[Task brief] Using the data that follows, return exactly the lines from the one that contains "7. Reuse of" through the one that contains "9. Stage slots", ends included.

[Entries taken from a collection]
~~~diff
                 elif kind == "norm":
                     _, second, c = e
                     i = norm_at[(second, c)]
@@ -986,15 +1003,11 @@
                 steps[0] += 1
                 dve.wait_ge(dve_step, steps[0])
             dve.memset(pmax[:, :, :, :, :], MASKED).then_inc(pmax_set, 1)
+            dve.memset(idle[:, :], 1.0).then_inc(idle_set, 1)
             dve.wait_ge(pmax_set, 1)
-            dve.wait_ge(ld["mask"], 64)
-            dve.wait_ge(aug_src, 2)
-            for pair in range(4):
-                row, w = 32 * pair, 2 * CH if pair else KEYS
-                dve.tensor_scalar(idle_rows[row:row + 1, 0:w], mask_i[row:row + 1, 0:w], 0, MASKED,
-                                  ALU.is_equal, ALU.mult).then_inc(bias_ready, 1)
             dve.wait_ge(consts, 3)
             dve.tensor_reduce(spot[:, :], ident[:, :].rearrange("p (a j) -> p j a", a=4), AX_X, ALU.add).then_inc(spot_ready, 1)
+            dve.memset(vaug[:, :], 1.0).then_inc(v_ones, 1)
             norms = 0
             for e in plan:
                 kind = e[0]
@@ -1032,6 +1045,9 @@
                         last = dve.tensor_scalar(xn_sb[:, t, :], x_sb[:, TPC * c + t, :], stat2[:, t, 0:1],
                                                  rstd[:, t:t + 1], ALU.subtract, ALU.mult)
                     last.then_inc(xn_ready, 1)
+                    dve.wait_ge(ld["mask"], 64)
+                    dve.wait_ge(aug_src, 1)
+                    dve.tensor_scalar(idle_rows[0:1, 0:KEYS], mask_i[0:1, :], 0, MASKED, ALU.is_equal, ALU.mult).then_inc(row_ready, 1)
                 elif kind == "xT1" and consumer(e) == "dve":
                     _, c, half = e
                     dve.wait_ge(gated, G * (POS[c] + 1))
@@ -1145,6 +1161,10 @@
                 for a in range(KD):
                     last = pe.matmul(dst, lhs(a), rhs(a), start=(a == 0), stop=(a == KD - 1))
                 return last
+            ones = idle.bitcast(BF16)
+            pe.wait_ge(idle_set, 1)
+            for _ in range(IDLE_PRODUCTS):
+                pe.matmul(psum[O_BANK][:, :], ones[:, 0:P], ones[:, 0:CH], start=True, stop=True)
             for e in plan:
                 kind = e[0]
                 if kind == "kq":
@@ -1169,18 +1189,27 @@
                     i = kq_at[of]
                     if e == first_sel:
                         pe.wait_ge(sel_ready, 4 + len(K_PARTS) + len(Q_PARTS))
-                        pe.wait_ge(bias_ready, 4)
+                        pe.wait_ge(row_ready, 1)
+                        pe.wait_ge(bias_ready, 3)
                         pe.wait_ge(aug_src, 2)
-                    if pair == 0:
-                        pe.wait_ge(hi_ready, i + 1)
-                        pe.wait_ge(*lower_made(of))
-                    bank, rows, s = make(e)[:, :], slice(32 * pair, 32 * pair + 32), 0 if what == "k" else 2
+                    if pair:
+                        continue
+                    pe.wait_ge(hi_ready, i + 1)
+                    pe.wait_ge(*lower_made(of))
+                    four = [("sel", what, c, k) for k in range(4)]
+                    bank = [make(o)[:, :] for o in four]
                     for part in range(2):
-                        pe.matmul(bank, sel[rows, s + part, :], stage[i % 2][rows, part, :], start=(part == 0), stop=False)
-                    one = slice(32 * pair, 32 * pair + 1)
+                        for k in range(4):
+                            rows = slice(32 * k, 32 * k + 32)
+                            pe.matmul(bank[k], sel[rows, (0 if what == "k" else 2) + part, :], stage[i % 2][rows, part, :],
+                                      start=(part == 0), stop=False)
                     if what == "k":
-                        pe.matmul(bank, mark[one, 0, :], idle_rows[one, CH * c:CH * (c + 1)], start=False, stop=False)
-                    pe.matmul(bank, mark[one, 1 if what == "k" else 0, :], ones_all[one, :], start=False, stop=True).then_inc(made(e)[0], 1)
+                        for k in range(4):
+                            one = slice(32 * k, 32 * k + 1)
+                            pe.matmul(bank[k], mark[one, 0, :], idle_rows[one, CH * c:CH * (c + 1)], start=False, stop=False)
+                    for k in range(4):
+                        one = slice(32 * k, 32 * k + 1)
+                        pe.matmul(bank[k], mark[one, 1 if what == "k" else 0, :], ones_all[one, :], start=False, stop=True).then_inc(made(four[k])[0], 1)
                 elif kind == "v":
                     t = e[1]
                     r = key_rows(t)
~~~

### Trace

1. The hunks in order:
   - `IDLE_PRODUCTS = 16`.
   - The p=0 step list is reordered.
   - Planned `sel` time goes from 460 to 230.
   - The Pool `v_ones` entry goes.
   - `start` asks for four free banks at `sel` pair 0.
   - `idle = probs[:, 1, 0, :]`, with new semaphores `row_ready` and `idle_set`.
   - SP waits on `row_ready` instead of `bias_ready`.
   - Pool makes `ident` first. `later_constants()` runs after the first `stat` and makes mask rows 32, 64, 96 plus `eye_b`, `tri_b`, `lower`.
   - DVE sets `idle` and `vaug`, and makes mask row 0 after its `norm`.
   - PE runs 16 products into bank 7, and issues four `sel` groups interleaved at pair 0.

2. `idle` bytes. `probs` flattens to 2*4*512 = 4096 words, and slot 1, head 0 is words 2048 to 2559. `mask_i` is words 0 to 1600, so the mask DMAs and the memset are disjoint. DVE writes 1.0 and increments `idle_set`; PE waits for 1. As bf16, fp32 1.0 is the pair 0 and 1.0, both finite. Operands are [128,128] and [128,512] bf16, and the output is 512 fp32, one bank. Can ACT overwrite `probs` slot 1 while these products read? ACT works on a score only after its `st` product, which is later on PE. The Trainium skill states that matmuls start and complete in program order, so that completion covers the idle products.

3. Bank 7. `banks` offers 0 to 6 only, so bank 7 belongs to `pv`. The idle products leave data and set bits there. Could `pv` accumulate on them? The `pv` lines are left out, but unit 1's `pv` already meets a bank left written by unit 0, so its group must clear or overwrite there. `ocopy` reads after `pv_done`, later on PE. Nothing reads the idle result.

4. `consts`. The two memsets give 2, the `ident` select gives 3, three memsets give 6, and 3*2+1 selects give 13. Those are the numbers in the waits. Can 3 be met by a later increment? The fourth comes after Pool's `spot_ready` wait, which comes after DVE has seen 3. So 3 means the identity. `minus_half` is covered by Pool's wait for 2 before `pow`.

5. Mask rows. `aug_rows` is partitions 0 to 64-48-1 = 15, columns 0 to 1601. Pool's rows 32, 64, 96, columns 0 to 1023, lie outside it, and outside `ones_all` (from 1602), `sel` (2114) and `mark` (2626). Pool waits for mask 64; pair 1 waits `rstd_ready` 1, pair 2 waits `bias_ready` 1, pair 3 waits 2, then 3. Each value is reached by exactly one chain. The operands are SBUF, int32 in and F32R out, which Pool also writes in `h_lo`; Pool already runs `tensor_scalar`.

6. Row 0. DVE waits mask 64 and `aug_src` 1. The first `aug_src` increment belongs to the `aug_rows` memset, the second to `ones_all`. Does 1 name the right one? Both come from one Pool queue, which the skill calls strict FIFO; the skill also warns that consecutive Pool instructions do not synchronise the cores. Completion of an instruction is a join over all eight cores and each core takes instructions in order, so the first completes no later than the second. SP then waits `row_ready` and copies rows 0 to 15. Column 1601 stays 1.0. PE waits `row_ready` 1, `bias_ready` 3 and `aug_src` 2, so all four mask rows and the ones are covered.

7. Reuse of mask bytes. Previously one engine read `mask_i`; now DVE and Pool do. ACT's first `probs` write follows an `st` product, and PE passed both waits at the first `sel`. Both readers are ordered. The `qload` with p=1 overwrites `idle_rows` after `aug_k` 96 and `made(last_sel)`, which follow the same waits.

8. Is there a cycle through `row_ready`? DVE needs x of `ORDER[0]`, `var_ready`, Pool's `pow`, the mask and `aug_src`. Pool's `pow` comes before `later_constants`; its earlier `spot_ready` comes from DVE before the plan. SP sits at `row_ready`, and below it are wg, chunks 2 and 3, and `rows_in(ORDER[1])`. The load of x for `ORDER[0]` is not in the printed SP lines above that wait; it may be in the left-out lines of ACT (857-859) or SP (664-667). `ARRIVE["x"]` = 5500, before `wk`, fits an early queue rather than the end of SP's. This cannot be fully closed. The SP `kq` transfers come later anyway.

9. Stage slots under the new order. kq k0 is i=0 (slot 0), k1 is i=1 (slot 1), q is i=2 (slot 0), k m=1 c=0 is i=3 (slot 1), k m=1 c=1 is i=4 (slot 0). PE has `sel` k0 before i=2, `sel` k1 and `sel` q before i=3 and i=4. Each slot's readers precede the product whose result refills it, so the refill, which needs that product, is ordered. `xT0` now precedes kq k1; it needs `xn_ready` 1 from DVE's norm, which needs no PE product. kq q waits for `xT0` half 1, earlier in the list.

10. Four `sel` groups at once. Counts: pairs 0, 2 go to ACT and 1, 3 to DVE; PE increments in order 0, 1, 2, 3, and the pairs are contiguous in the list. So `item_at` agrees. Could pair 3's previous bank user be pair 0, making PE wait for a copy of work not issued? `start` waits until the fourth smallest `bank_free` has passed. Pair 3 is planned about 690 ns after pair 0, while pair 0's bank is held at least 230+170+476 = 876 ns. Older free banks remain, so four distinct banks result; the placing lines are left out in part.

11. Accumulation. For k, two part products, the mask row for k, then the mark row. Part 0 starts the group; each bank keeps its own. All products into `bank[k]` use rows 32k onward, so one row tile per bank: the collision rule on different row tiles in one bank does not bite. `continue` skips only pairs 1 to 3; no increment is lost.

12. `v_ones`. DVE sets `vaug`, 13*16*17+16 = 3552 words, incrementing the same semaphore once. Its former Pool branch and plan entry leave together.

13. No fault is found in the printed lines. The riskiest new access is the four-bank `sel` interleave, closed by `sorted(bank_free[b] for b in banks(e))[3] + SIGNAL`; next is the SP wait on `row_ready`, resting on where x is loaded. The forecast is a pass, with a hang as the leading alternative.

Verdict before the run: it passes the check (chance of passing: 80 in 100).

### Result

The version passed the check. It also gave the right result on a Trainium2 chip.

[Solution to this exercise]
7. Reuse of mask bytes. Previously one engine read `mask_i`; now DVE and Pool do. ACT's first `probs` write follows an `st` product, and PE passed both waits at the first `sel`. Both readers are ordered. The `qload` with p=1 overwrites `idle_rows` after `aug_k` 96 and `made(last_sel)`, which follow the same waits.

8. Is there a cycle through `row_ready`? DVE needs x of `ORDER[0]`, `var_ready`, Pool's `pow`, the mask and `aug_src`. Pool's `pow` comes before `later_constants`; its earlier `spot_ready` comes from DVE before the plan. SP sits at `row_ready`, and below it are wg, chunks 2 and 3, and `rows_in(ORDER[1])`. The load of x for `ORDER[0]` is not in the printed SP lines above that wait; it may be in the left-out lines of ACT (857-859) or SP (664-667). `ARRIVE["x"]` = 5500, before `wk`, fits an early queue rather than the end of SP's. This cannot be fully closed. The SP `kq` transfers come later anyway.

9. Stage slots under the new order. kq k0 is i=0 (slot 0), k1 is i=1 (slot 1), q is i=2 (slot 0), k m=1 c=0 is i=3 (slot 1), k m=1 c=1 is i=4 (slot 0). PE has `sel` k0 before i=2, `sel` k1 and `sel` q before i=3 and i=4. Each slot's readers precede the product whose result refills it, so the refill, which needs that product, is ordered. `xT0` now precedes kq k1; it needs `xn_ready` 1 from DVE's norm, which needs no PE product. kq q waits for `xT0` half 1, earlier in the list.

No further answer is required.